LifeExp_power <- (df$LifeExp)^4.6
TotExp_power <- (df$TotExp)^0.06
df['LifeExp_power'] <- LifeExp_power
df['TotExp_power'] <- TotExp_power
lm_exp_power <- lm(LifeExp_power~TotExp_power, data=df)
plot(LifeExp_power~TotExp_power, data=df)
abline(lm_exp_power)

summary(lm_exp_power)
##
## Call:
## lm(formula = LifeExp_power ~ TotExp_power, data = df)
##
## Residuals:
## Min 1Q Median 3Q Max
## -308616089 -53978977 13697187 59139231 211951764
##
## Coefficients:
## Estimate Std. Error t value Pr(>|t|)
## (Intercept) -736527910 46817945 -15.73 <2e-16 ***
## TotExp_power 620060216 27518940 22.53 <2e-16 ***
## ---
## Signif. codes: 0 '***' 0.001 '**' 0.01 '*' 0.05 '.' 0.1 ' ' 1
##
## Residual standard error: 90490000 on 188 degrees of freedom
## Multiple R-squared: 0.7298, Adjusted R-squared: 0.7283
## F-statistic: 507.7 on 1 and 188 DF, p-value: < 2.2e-16
plot(lm_exp_power)




#Residual analysis - Histogram and Summary
hist(resid(lm_exp_power))

summary(resid(lm_exp_power))
## Min. 1st Qu. Median Mean 3rd Qu. Max.
## -308616089 -53978977 13697187 0 59139231 211951764
#QQ plot line and residual vs fitted graph suggests that at least model 2 is closer to normal distribution than model 1.
#However, Since mean < median, we can say that the model is still negatively skewed.
#F-statistics is 507.7 and adjusted R^2 is 0.7283
#P-values both for F-statistics and TotExp_power is less than 0.05.
#Residual standard error is 90490000 but since variables are rescaled, we cannot really say residual standard error for model 2 is higher than model 1.
#Relative to the size of TotExp_power coefficient, residual standard error rather decreased in model 2.
#Overall, model 2 is much better than model 1.
model1_stderr_relative = 9.371 / 6.297e-05
model2_stderr_relative = 90490000 / 620060216
- Using the results from 3, forecast life expectancy when TotExp^.06 =1.5. Then forecast life expectancy when TotExp^.06=2.5.
case1 = predict(lm_exp_power, data.frame(TotExp_power=1.5))
case2 = predict(lm_exp_power, data.frame(TotExp_power=2.5))
Life_exp_converted1 = case1^(1/4.6)
Life_exp_converted2 = case2^(1/4.6)
#After converting into original scale, we know that it is 63.31153 for the first case and 86.50645 for the second case.
- Build the following multiple regression model and interpret the F Statistics, R^2, standard error, and p-values. How good is the model? #LifeExp = b0+b1 x PropMd + b2 x TotExp +b3 x PropMD x TotExp
lm_exp_multi = lm(LifeExp ~ PropMD + TotExp + (PropMD * TotExp), data=df)
summary(lm_exp_multi)
##
## Call:
## lm(formula = LifeExp ~ PropMD + TotExp + (PropMD * TotExp), data = df)
##
## Residuals:
## Min 1Q Median 3Q Max
## -27.320 -4.132 2.098 6.540 13.074
##
## Coefficients:
## Estimate Std.

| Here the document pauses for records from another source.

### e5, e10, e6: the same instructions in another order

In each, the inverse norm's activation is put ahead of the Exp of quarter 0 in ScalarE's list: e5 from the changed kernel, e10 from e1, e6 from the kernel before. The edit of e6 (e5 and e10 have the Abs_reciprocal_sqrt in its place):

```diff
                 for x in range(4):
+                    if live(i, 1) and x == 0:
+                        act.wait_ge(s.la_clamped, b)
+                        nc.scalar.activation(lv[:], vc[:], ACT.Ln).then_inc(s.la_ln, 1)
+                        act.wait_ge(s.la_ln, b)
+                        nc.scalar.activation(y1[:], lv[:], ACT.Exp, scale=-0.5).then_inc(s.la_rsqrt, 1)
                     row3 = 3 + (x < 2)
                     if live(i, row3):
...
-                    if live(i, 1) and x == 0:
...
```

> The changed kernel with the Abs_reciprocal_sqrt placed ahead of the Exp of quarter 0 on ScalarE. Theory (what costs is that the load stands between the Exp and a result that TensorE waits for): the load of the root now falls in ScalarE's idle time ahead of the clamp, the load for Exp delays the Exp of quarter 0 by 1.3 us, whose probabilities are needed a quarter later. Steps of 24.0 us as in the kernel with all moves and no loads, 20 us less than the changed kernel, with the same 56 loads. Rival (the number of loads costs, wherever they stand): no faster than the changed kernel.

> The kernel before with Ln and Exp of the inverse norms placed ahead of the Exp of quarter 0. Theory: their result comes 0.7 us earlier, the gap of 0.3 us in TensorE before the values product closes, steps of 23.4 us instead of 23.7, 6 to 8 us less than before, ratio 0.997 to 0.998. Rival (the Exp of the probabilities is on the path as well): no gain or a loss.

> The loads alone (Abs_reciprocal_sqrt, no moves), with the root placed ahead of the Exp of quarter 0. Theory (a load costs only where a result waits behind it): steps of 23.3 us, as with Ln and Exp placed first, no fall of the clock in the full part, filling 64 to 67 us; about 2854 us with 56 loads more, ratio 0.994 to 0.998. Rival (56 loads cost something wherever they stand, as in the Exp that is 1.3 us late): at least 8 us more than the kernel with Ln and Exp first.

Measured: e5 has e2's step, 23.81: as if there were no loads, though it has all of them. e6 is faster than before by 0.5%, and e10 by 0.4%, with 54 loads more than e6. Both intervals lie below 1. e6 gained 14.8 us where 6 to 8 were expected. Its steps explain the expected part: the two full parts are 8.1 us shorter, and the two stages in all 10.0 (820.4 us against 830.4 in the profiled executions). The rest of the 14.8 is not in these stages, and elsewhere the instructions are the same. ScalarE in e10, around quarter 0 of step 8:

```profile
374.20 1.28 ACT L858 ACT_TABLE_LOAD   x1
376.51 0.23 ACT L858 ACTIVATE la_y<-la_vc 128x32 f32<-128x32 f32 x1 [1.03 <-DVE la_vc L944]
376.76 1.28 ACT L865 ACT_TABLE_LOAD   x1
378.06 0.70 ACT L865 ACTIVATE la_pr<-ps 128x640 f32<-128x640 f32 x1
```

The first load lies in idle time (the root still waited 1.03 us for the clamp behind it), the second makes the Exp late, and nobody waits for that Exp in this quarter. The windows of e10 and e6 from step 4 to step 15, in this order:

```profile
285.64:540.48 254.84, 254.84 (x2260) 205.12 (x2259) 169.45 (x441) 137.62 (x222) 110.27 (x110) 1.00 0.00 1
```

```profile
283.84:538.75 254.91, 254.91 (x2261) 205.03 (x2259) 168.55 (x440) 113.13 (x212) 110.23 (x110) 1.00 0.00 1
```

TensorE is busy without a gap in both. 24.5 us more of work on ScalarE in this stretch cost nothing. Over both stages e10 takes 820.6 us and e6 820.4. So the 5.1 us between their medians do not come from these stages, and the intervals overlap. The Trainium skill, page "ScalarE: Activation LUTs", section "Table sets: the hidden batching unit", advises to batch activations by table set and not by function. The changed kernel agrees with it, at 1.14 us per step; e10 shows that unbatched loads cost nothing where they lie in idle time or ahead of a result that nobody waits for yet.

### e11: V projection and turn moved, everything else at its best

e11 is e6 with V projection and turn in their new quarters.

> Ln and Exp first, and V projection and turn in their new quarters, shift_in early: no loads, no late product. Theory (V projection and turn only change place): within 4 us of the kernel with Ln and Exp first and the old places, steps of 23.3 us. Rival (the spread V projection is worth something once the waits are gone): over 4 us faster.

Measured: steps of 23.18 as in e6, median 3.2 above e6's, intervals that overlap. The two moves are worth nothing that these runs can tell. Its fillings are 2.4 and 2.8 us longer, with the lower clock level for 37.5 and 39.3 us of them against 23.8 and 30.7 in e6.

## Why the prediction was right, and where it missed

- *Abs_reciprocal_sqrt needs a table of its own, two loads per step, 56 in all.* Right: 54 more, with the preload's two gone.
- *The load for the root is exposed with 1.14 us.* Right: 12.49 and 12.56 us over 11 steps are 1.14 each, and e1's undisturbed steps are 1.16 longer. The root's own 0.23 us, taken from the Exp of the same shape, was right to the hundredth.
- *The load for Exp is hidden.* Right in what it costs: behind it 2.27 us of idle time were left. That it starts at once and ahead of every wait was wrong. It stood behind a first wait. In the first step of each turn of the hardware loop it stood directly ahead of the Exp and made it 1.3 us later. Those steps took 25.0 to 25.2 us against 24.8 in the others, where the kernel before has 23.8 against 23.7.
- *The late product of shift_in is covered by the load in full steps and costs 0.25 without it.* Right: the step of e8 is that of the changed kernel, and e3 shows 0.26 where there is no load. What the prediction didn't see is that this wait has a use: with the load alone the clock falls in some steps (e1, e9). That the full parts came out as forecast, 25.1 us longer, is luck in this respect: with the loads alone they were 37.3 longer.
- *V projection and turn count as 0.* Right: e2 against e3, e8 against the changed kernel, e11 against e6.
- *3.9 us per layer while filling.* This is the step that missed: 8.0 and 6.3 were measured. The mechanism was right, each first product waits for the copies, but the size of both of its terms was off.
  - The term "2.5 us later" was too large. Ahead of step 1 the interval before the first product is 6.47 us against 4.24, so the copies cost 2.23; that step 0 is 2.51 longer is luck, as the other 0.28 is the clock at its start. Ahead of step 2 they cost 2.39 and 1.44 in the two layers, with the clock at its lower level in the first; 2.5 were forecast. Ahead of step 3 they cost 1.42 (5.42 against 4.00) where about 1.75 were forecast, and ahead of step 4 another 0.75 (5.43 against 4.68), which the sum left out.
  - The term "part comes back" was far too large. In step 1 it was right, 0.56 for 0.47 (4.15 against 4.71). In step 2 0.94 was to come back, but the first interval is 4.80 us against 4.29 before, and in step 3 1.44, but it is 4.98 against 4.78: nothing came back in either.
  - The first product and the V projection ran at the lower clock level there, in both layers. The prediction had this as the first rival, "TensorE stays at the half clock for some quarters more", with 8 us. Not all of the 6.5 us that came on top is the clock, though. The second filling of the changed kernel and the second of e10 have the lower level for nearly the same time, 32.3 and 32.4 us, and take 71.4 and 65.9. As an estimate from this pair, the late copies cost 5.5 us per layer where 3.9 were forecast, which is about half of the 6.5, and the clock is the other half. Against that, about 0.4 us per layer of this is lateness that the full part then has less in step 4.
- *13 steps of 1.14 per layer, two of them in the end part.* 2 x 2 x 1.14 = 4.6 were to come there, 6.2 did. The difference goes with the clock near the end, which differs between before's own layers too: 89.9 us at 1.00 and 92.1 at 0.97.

Error t value Pr(>|t|)
## (Intercept) 6.277e+01 7.956e-01 78.899 < 2e-16 ***
## PropMD 1.497e+03 2.788e+02 5.371 2.32e-07 ***
## TotExp 7.233e-05 8.982e-06 8.053 9.39e-14 ***
## PropMD:TotExp -6.026e-03 1.472e-03 -4.093 6.35e-05 ***
## ---
## Signif. codes: 0 '***' 0.001 '**' 0.01 '*' 0.05 '.' 0.1 ' ' 1
##
## Residual standard error: 8.765 on 186 degrees of freedom
## Multiple R-squared: 0.3574, Adjusted R-squared: 0.3471
## F-statistic: 34.49 on 3 and 186 DF, p-value: < 2.2e-16
plot(lm_exp_multi)



## Warning in sqrt(crit * p * (1 - hh)/hh): NaNs produced
## Warning in sqrt(crit * p * (1 - hh)/hh): NaNs produced

hist(resid(lm_exp_multi))

summary(resid(lm_exp_multi))
## Min. 1st Qu. Median Mean 3rd Qu. Max.
## -27.320 -4.132 2.098 0.000 6.540 13.074
#P-values for each variable and F-statistics are all below 0.05 so the results are statistically significant.
#We reject null hypothesis.
#Adjusted R^2 is around 0.3471 and it is substantially higher than model 1 but less than model 2.
#Residual standard error is smaller than model 1 but not model 2, with respect to residual standard error divided by variable coefficients.
#The model is not normally distributed according to QQ plot and residual vs fitted graph test, similar to model 1.
#Since mean < median, we can say that the model is still negatively skewed.
- Forecast LifeExp when PropMD=.03 and TotExp = 14. Does this forecast seem realistic? Why or why not?
case3 = predict(lm_exp_multi, data.frame(PropMD = 0.03, TotExp=14))
#It is not very realistic since LifeExp is > 100.